[WHAT IS NEEDED]:
Search the data below for the line containing "drawn = base", then please set down that line and all remaining ones exactly as written.
#####
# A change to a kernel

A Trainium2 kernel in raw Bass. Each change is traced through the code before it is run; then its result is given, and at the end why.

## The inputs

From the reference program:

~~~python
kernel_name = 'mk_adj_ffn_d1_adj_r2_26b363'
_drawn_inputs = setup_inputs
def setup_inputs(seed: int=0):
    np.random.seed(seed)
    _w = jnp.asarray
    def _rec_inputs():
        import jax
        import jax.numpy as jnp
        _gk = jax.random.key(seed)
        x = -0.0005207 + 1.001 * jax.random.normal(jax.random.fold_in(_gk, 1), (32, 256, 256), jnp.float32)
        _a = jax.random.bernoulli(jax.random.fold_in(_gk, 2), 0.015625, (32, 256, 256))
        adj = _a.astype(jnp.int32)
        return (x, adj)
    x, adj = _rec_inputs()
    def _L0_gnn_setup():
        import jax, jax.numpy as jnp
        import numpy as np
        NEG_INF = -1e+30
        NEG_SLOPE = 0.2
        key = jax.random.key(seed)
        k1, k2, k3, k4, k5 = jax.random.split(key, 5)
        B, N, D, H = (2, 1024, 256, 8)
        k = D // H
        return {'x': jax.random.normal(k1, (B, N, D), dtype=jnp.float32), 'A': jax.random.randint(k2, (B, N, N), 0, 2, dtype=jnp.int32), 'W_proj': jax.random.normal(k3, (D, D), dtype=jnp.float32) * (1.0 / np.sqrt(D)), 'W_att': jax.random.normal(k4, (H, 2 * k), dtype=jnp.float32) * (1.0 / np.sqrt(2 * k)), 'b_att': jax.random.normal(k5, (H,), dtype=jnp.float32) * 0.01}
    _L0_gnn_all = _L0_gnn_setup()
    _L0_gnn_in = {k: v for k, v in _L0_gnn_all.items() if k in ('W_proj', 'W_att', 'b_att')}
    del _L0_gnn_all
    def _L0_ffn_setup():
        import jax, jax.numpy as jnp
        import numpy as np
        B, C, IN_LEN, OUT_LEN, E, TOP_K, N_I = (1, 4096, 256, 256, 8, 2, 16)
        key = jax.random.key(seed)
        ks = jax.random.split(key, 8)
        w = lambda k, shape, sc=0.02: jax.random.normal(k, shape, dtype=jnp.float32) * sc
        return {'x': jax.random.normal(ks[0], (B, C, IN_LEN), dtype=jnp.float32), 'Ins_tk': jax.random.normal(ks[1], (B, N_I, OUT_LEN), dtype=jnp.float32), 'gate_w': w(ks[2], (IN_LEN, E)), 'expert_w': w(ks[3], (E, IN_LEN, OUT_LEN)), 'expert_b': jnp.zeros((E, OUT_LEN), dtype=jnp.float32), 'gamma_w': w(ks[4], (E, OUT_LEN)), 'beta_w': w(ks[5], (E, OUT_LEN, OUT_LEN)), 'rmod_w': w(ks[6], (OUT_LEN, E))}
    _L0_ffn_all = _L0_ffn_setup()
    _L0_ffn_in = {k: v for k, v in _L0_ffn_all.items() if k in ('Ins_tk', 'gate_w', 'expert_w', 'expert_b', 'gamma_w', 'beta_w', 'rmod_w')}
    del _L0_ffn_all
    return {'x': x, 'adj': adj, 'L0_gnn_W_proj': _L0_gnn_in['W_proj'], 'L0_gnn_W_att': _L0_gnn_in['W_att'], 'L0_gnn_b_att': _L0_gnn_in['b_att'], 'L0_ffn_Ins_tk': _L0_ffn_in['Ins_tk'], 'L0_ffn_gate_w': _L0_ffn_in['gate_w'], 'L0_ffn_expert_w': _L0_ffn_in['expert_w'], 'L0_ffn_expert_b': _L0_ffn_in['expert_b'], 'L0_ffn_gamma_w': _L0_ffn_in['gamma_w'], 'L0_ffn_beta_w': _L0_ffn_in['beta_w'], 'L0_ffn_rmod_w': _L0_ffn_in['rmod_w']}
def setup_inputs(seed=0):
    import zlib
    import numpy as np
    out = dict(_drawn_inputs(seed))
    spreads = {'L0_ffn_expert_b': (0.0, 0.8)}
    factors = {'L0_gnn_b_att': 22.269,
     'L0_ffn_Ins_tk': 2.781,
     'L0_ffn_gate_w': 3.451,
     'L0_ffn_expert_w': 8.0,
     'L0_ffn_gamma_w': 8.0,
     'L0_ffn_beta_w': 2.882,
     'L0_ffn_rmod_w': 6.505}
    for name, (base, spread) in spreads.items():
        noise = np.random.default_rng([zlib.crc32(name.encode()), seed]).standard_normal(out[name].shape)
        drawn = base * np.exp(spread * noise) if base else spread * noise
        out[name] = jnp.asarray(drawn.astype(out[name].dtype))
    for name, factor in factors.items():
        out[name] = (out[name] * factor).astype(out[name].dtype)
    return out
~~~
#####
[OUTPUT OF THE EXERCISE]:
        drawn = base * np.exp(spread * noise) if base else spread * noise
        out[name] = jnp.asarray(drawn.astype(out[name].dtype))
    for name, factor in factors.items():
        out[name] = (out[name] * factor).astype(out[name].dtype)
    return out
~~~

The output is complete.